Ø Edited by Kerry Greenwood. On Murder: True crime writing in Australia. Black Inc, Schwarz Publishing, pb., $21.95, 280 pp.

It is surprising that this is the first collection to review some of the more notorious “true-life” Australian crimes. Greenwood, no mean writer of fictional crime, describes the collection as being informed by a desire to do some justice to the victims. The tone of the articles, therefore, is reflective rather than sensationalist. One effect of reading the eighteen articles is to remove the “shock-horror” effect of journalistic accounts of individual crimes of violence and, in a sense, normalise them: these are, after all, not accounts of monsters but part of the everyday fabric of Australian society. This adds dignity and weight to the victims rather than diminishing them. Some of the articles are republished in an act of literary revival: Michael Gawenda on the Port Arthur shootings, Helen Garner on the trial of Daniel Valerio's murderer. Other, commissioned, articles include Lindy Cameron's interview with the survivor of attempted murder, and Lucy Sussex's historical account of the notorious baby-farmer, Frances Knorr.

Ø Joyce Thorpe Nicholson and Daniel Wrixon Thorpe.
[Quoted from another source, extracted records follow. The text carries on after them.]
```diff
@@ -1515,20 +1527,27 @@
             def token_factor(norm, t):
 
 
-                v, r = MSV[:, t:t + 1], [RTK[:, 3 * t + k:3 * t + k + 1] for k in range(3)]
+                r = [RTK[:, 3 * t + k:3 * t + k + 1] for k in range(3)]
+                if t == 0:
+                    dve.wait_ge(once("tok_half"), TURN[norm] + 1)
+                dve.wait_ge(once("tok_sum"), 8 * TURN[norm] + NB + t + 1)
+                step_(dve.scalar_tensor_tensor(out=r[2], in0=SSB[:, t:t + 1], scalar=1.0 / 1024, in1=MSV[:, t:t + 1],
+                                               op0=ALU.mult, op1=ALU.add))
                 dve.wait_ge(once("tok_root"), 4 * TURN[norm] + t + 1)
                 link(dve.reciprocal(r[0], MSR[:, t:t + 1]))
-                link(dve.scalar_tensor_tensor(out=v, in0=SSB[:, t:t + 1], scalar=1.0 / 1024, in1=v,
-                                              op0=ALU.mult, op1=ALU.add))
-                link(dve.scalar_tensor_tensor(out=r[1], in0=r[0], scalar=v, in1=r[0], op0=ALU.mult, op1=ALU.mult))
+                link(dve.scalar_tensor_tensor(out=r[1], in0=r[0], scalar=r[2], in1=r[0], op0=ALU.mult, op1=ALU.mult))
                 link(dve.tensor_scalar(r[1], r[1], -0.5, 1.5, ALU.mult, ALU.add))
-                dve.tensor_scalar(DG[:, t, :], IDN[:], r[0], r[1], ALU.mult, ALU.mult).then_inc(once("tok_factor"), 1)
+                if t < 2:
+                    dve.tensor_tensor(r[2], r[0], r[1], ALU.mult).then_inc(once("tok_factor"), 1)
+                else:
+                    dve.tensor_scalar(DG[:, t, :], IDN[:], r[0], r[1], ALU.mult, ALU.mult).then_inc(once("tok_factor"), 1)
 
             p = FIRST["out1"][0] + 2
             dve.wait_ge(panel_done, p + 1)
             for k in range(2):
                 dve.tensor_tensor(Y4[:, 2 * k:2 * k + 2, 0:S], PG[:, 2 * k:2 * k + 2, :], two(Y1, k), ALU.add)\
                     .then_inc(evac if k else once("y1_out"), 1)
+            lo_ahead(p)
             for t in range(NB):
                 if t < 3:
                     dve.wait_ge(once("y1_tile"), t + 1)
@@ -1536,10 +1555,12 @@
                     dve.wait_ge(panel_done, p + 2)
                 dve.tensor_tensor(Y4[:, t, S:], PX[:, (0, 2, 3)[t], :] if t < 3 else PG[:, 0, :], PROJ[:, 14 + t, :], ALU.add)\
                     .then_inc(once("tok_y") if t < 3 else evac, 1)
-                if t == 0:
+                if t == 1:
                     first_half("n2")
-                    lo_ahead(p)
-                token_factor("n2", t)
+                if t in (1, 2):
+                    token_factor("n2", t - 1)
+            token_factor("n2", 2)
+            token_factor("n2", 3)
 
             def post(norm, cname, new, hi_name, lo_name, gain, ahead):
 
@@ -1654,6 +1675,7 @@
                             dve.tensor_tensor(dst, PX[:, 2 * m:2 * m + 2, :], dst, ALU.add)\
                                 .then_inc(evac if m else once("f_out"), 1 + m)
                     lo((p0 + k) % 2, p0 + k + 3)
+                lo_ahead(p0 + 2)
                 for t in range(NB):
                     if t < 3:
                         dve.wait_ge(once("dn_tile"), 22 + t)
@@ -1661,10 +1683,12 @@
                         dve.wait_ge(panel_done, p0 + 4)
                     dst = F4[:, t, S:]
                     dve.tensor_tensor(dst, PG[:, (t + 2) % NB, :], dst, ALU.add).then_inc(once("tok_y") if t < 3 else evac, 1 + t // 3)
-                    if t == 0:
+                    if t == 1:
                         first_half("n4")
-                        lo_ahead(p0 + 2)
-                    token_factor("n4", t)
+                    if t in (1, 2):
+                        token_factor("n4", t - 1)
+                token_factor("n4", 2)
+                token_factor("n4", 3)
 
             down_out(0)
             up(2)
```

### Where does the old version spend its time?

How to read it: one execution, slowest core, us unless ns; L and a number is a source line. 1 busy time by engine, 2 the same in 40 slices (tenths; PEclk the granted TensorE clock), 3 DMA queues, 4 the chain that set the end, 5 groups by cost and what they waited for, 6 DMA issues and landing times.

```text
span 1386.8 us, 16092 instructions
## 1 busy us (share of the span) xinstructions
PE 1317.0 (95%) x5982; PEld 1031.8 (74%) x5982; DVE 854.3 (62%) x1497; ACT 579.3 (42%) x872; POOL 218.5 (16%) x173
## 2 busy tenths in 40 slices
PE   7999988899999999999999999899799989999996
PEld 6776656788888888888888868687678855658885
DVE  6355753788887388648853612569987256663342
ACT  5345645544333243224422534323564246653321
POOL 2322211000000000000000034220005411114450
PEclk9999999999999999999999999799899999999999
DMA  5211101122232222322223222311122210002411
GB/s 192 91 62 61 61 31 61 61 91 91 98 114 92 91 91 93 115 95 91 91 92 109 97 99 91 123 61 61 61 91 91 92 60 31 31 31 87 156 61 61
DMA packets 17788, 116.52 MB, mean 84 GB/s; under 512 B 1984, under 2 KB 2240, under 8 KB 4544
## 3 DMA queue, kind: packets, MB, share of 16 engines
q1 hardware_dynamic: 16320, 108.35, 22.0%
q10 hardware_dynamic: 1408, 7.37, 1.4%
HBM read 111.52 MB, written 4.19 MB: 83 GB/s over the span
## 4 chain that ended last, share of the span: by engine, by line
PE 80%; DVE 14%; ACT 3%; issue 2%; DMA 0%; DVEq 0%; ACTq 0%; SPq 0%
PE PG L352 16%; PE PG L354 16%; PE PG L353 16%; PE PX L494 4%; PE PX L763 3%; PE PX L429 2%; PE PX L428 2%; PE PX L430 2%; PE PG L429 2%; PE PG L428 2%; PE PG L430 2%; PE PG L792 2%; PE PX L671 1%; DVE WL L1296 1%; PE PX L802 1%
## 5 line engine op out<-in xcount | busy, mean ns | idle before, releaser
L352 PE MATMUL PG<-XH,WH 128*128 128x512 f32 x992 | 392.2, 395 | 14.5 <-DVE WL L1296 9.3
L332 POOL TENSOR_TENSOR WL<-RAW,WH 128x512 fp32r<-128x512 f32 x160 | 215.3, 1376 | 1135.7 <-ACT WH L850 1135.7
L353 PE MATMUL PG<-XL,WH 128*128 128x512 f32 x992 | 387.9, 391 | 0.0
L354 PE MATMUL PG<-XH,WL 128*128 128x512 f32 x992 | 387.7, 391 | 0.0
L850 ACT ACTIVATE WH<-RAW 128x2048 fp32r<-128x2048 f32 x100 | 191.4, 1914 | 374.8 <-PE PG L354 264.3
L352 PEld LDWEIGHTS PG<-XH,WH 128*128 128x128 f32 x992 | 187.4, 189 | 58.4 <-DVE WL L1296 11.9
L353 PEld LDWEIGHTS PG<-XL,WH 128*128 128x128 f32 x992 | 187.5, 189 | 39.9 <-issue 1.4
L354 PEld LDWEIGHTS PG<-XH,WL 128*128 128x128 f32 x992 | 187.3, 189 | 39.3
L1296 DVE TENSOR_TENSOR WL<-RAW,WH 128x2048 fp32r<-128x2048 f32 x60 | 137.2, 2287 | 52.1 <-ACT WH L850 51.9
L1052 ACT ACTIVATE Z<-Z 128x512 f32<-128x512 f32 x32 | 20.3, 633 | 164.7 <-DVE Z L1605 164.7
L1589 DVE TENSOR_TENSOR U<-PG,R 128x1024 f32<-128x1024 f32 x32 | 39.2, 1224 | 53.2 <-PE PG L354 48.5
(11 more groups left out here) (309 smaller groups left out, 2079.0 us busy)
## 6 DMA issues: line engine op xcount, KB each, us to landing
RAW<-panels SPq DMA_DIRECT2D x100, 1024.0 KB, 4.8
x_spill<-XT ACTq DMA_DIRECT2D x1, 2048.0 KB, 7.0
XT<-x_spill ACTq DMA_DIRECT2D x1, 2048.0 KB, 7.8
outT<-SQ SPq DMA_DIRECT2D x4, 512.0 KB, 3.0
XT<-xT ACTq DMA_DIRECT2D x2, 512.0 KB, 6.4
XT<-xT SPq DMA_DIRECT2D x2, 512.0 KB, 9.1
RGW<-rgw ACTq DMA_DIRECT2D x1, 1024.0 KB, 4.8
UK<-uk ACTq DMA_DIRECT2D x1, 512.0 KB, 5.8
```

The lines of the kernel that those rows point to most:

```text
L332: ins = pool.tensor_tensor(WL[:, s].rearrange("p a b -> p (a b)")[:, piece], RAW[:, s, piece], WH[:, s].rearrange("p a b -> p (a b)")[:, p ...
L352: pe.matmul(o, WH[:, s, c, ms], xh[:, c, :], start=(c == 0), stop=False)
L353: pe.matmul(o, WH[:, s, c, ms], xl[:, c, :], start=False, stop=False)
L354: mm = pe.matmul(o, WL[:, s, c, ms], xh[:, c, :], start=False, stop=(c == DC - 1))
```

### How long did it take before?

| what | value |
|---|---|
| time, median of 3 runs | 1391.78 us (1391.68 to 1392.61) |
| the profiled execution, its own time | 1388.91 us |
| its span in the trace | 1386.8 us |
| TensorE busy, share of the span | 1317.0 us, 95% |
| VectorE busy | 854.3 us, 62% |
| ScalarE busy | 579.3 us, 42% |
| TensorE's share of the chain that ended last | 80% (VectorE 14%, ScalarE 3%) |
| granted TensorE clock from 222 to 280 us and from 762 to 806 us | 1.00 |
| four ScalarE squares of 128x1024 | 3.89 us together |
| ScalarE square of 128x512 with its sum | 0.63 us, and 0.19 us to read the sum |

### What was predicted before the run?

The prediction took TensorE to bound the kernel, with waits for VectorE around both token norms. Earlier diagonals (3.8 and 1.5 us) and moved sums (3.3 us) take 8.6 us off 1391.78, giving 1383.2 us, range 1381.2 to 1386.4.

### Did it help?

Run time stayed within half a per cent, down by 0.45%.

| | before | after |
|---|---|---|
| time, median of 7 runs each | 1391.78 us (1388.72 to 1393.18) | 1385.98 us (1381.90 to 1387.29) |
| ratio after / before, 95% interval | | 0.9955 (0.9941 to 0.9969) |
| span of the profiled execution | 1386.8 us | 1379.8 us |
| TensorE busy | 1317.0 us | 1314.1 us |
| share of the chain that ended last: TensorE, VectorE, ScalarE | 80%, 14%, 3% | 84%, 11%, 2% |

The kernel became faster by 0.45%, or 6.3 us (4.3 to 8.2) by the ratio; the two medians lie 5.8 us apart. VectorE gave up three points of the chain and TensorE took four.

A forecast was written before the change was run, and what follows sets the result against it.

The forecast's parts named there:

A Life of Books: the story of DW Thorpe Pty Ltd, 1921-1987. Courtyard Press, PO Box 5093, Middle Park, Victoria 3206, hb., $49.95, 326 pp. (b and w photographs)

Sometimes reviewers are pleasantly surprised by a book: this is one of those occasions. This account of the small publishing business of DW Thorpe is a valuable history in microcosm of the changes in publishing in Australia: from the firm's emergence as a resource for booksellers and stationers to a specialist publisher, particularly respected in the bibliographic field of children's literature, to being taken over by an international publishing house. It is fired by a desire to offer tribute to the founder of DW Thorpe Pty Ltd who was indeed a remarkable man. However, it also offers a wonderful narrative of how a woman in the twentieth century navigated the male world of publishing. The story is enhanced by Joyce Thorpe Nicholson's wit and by her ability to reflect on how her own particular position was at once affected by the prevailing social mores but was also highly individual.